Onde P sinusale

La dépolarisation des oreillettes se traduit sur l’électrocardiogramme par une onde P. Si cette dépolarisation est secondaire à la dépolarisation du nœud sinusal, on parle d’onde P sinusale. L’influx dépolarise d’abord l’oreillette droite (1er et 2e tiers de l’onde P), puis l’oreillette gauche (2e et 3e tiers de l’onde P) [1].

NB. La dépolarisation des oreillettes peut résulter de la dépolarisation d’un autre foyer d’activation que le nœud sinusal. Il peut s’agir du nœud du sinus coronaire (ou nœud atrial bas), d’un foyer atrial ectopique anormal (ex. Extrasystole atriale), ou d’un influx rétrograde qui provient du nœud AV ou d’un foyer infranodal comme issu d’un pacemaker physiologique accessoire, des fibres de Purkinje ou du muscle ventriculaire (Cf. Onde P rétrograde).

A – L’onde P sinusale normale est [1] :

  • en DII-DI, elle est positive, peu ample (≤ 2,5 mm ou 0,25 mV) et de durée brève (< 3 mm ou 120 ms) monophasique ou légèrement crochetée (cf. ECG normal).
  • en V1-V2, elle est positive et diphasique avec une composante terminale négative (positivité = oreillette droite < 1,5 mm, négativité = oreillette gauche < 1 mm).
  • en V5-V6, elle est constamment positive en raison de l’activation des oreillettes de la droite vers la gauche.
  • sa fréquence habituelle est comprise entre 50(60) et 90/min. Une fréquence basse < 60/min témoigne d’une bradycardie sinusale, une fréquence élevée ≥ 100/min d’une tachycardie sinusale.
  • son axe est compris entre 0 et 75°, le plus souvent entre 45 et 60°. Il se calcule comme on calcule l’axe électrique du cœur. Cet axe peut changer sur un même tracé, car le pacemaker dominant au sein du nœud sinusal peut migrer de la partie céphalique (axe de P plutôt vertical ; stimulation sympathique) à la périphérie (axe de P plutôt horizontal ; stimulation vagale) (cf. Wandering pacemaker).
  • sa forme et axe peut varier chez le sujet sain en fonction de la respiration (cf. Arythmie sinusale respiratoire).
  • la repolarisation atriale n’est généralement pas déviée de la ligne de base sauf en cas de fréquence élevée, de dyspnée, d’infarctus atrial ou de péricardite (cf. Repolarisation atriale).

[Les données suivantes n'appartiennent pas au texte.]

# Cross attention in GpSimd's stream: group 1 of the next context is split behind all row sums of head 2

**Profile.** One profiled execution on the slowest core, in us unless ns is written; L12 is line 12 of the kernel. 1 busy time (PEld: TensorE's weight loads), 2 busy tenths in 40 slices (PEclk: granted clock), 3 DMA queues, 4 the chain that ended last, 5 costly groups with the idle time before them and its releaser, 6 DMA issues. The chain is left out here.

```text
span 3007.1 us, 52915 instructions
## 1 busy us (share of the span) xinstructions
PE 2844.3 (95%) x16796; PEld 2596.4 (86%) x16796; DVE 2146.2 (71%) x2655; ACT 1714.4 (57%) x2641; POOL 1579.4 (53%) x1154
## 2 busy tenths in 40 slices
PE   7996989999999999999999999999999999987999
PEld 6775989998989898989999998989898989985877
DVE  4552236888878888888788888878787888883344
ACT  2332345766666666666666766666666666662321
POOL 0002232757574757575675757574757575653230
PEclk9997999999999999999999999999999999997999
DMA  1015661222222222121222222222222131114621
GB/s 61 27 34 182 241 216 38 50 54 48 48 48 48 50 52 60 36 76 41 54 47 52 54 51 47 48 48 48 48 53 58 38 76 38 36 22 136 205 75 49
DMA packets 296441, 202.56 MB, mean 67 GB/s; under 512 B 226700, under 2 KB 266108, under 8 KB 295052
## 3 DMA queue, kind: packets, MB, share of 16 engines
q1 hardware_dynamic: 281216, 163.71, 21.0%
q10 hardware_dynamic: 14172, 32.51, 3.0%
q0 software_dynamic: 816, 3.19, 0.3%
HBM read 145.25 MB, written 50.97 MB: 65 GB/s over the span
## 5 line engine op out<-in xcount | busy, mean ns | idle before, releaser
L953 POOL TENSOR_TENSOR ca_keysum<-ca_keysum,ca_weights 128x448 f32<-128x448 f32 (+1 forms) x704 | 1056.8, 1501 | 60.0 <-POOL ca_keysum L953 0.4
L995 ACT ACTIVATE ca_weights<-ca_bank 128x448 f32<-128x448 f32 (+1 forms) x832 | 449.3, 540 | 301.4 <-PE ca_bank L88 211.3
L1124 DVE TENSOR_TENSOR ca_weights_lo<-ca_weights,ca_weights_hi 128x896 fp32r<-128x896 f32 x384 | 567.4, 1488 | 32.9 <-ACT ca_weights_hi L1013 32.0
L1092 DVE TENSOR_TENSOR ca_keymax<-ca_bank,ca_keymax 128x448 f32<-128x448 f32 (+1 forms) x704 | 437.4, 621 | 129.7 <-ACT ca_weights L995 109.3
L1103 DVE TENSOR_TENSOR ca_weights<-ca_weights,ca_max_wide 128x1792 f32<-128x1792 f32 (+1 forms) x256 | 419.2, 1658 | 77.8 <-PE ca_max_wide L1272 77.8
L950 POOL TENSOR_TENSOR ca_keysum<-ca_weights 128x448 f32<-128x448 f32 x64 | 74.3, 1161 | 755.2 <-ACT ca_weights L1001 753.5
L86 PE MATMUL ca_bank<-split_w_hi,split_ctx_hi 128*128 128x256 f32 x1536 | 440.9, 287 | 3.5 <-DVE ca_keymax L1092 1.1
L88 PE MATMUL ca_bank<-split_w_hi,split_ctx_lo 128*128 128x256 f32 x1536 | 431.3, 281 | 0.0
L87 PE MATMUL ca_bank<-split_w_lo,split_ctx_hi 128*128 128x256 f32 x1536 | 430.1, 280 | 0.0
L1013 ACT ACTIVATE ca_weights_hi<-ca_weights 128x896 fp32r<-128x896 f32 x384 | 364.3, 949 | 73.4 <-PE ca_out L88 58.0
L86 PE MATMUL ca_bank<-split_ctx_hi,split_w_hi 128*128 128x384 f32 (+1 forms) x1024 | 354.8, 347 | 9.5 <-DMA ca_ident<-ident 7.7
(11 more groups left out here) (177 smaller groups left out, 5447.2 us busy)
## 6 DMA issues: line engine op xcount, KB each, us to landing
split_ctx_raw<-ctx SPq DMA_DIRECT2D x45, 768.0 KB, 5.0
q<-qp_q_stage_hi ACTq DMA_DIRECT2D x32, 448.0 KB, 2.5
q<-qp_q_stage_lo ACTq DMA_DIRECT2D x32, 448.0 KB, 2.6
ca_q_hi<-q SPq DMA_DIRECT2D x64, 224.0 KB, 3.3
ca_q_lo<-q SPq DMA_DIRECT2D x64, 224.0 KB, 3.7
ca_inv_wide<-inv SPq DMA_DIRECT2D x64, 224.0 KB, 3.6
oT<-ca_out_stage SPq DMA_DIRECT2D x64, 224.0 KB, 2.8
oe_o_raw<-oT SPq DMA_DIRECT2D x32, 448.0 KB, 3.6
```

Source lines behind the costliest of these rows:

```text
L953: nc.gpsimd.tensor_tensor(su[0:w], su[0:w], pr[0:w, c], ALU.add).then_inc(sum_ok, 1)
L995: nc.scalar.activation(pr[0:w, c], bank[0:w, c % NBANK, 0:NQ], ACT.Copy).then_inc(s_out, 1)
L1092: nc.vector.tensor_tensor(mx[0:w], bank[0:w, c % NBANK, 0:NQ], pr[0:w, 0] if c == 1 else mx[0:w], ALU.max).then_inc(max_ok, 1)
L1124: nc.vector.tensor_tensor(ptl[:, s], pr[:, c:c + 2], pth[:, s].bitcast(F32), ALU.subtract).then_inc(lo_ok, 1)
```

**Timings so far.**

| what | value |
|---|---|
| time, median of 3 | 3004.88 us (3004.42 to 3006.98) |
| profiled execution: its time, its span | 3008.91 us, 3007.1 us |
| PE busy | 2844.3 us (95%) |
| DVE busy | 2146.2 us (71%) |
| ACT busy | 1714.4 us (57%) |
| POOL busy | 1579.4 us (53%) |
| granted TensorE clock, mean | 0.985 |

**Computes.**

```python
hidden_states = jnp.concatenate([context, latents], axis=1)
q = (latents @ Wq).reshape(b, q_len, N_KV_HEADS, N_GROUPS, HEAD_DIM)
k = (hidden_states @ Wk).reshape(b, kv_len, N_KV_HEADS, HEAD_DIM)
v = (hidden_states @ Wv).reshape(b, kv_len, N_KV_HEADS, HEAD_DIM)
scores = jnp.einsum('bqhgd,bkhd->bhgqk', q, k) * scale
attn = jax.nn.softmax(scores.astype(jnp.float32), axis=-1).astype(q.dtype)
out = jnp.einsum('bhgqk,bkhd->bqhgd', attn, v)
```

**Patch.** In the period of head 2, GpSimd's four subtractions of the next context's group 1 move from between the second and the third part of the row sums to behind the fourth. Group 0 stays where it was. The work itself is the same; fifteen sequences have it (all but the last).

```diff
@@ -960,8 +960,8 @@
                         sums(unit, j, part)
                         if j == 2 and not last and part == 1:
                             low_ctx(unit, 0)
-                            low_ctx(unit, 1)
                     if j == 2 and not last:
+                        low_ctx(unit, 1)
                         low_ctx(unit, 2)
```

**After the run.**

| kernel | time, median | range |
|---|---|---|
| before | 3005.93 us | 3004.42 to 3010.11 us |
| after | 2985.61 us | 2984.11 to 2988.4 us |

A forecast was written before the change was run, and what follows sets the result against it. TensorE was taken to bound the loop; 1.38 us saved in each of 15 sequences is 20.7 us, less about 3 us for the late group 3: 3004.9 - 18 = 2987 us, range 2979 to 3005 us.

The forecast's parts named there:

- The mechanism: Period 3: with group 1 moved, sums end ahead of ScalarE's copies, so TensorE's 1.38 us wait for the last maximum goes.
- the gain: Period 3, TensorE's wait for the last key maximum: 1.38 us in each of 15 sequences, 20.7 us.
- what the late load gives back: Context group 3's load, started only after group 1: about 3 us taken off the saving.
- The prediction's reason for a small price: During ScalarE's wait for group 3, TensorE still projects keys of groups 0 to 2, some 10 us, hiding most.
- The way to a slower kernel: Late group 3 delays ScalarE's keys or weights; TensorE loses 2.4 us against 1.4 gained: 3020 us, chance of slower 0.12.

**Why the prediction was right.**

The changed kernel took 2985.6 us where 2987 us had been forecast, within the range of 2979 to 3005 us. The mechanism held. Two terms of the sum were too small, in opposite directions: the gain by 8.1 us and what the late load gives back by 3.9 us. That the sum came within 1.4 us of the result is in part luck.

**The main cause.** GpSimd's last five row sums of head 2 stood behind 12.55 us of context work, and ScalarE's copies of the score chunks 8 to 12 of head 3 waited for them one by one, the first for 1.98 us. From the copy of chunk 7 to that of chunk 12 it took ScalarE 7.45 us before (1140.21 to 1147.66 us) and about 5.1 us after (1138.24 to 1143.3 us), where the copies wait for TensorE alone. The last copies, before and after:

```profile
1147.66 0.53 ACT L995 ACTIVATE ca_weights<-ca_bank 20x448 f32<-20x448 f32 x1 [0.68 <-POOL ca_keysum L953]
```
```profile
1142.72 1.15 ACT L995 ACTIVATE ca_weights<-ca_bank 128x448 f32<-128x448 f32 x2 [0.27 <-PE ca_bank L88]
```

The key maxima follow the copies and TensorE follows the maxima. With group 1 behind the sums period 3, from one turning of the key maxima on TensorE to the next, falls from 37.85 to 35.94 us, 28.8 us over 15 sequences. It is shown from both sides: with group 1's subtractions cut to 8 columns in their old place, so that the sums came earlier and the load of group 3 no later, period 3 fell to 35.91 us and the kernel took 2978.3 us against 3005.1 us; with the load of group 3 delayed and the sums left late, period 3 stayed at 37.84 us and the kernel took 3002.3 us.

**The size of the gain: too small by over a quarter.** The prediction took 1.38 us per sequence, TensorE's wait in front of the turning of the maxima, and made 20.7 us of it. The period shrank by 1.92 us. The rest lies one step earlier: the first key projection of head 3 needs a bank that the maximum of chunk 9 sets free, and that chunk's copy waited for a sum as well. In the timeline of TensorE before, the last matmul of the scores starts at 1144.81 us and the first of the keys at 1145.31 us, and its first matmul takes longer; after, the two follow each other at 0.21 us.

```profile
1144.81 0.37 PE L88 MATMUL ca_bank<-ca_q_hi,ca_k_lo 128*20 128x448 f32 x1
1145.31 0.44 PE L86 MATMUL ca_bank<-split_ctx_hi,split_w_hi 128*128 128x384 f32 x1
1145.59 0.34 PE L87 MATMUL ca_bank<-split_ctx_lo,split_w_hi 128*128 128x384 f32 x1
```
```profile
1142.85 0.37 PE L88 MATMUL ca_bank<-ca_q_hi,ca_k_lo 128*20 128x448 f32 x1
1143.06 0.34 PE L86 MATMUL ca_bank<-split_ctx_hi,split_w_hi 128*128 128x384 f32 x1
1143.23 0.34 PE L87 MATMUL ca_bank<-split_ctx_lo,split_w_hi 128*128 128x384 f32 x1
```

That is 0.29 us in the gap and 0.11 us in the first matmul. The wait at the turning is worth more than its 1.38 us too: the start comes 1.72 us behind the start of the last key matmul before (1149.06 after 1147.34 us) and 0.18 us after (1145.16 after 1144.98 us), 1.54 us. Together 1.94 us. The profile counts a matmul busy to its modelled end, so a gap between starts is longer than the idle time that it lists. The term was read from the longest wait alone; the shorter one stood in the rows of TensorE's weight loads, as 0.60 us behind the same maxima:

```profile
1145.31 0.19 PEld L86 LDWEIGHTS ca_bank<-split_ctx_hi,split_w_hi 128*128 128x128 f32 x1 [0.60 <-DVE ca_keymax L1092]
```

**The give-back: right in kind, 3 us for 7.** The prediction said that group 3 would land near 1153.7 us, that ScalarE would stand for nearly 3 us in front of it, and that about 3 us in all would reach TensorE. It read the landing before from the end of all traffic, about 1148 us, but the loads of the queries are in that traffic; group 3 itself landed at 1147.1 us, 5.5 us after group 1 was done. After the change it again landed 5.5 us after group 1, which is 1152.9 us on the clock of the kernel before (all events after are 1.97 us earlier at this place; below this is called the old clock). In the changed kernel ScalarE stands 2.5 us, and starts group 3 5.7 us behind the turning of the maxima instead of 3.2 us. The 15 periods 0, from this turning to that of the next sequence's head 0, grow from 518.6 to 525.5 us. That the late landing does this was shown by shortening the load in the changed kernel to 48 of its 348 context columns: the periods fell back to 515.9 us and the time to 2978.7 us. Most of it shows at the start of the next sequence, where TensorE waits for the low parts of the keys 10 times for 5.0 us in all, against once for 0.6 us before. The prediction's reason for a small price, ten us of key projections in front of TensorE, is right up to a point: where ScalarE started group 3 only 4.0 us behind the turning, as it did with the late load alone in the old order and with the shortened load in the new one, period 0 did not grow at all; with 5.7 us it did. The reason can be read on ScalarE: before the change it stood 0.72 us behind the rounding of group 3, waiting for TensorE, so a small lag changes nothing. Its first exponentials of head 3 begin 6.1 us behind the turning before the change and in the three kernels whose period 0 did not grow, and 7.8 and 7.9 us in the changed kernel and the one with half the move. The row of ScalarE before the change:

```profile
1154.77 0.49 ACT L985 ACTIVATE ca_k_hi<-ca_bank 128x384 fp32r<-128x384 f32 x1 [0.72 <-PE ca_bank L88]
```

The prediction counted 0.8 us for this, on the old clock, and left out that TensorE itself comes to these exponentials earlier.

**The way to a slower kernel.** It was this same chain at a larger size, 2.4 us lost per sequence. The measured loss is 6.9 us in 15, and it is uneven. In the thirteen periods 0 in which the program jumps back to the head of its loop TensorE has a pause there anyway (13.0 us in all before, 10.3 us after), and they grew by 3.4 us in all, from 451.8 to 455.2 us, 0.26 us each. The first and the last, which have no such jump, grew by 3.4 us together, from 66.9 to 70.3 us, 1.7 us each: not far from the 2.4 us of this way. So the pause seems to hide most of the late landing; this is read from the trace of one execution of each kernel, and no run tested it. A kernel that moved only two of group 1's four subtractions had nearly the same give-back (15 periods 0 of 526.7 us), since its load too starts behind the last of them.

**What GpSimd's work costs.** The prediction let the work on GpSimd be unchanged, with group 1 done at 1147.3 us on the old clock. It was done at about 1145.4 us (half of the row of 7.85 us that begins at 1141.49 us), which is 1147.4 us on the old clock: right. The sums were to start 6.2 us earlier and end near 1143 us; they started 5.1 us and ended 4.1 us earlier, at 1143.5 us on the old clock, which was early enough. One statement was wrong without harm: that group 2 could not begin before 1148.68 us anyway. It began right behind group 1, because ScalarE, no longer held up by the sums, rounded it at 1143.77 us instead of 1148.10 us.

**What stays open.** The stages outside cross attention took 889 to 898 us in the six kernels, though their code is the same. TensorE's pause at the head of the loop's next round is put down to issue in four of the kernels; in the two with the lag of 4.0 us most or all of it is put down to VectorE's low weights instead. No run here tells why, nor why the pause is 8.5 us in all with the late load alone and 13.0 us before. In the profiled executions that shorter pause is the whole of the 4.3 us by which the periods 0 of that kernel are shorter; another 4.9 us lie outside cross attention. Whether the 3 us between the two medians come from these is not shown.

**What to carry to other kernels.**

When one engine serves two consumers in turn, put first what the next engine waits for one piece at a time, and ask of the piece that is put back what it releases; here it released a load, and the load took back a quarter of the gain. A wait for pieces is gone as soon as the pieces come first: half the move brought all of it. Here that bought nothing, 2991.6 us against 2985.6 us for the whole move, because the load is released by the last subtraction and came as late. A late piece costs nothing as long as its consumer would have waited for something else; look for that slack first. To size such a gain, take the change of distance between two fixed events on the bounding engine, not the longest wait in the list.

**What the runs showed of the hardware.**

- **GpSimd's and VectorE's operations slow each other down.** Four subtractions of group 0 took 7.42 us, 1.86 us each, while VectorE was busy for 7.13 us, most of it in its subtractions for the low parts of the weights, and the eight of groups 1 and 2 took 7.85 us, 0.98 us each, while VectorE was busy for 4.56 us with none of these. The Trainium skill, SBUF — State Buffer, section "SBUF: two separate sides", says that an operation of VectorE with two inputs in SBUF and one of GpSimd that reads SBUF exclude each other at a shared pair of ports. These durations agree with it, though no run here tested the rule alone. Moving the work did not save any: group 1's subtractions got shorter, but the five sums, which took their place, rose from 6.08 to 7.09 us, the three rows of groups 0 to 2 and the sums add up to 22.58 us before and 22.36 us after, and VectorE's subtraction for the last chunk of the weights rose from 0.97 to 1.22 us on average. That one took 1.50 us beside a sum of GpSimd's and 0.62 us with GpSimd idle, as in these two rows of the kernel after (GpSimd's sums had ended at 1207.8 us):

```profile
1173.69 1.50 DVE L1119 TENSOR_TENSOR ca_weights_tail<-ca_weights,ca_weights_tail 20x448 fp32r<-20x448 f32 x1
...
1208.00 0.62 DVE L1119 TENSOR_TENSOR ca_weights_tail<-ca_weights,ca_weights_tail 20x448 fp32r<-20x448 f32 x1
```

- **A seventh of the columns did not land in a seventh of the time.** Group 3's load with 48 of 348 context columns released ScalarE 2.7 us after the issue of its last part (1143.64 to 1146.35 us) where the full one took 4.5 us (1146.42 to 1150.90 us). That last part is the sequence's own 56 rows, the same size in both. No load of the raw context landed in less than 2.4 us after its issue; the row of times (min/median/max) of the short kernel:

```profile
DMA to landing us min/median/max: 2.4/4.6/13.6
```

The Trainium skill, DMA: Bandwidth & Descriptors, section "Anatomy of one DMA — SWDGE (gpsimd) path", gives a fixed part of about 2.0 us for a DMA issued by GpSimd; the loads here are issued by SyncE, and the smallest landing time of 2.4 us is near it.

B – L’onde P sinusale pathologique

L’onde P sinusale peut devenir pathologique sous l’influence d’une pression intra-atriale élevée, une ischémie, une fibrose et des anomalies du couplage intercellulaire qui altèrent la conduction intra-atriale et rendent inhomogènes les périodes réfractaires. Ces anomalies constituent un substrat pour une fibrillation atriale [3][4].

  • Une onde P peu voltée et brève est fréquente en DII au cours du vieillissement ou d’une cardiomyopathie [8].
  • Une amplitude microvoltée en DII <1 mm favorise la survenue d’une FA [4].
  • Une onde P allongée en DII ≥ 120 ms et bifide avec une polarité négative ≥ 1 mm de la seconde partie de P en V1 est le fait d’une hypertrophie/dilatation atriale gauche (cf. Onde P mitrale). Une augmentation de la “force terminale” de P en V1 favorise la survenue d’une FA [4].
  • Une onde P allongée et franchement bifide/diphasique traduit un bloc de conduction inter-atrial. Un “advanced interatrial block” favorise la survenue d’une FA [4]. Une durée de l’onde P ≥ 150 ms après ablation prédit un risque élevé de récidive de FA [5].

  • Une onde P trop ample en DII (≥ 2,5 mm) évoque une hypertrophie/dilatation atriale droite (cf. Onde P pulmonaire), mais peut se voir aussi en cas d’hyperadrénergie, hyperventilation ou anxiété.
  • Une onde P “manquante” traduit un bloc sino-atrial (Cf. Bloc sinoatrial du 2e degré).
  • Une dispersion trop élevée (soustraction de la durée de l’onde P minimale à celle de l’onde P maximale dans n’importe laquelle des 12 dérivations) expose au risque de FA [3].
  • Un axe anormal de P est associé à un risque plus grand de cardiopathie ou de mortalité cardiovasculaire [9].
  • Des scores existent en 2022 pour préciser le risque de survenue d’une FA [6][7].

C – La dépolarisation des oreillettes peut ne pas activer le nœud AV ou le réseau de His-Purkinje (“onde P bloquée”).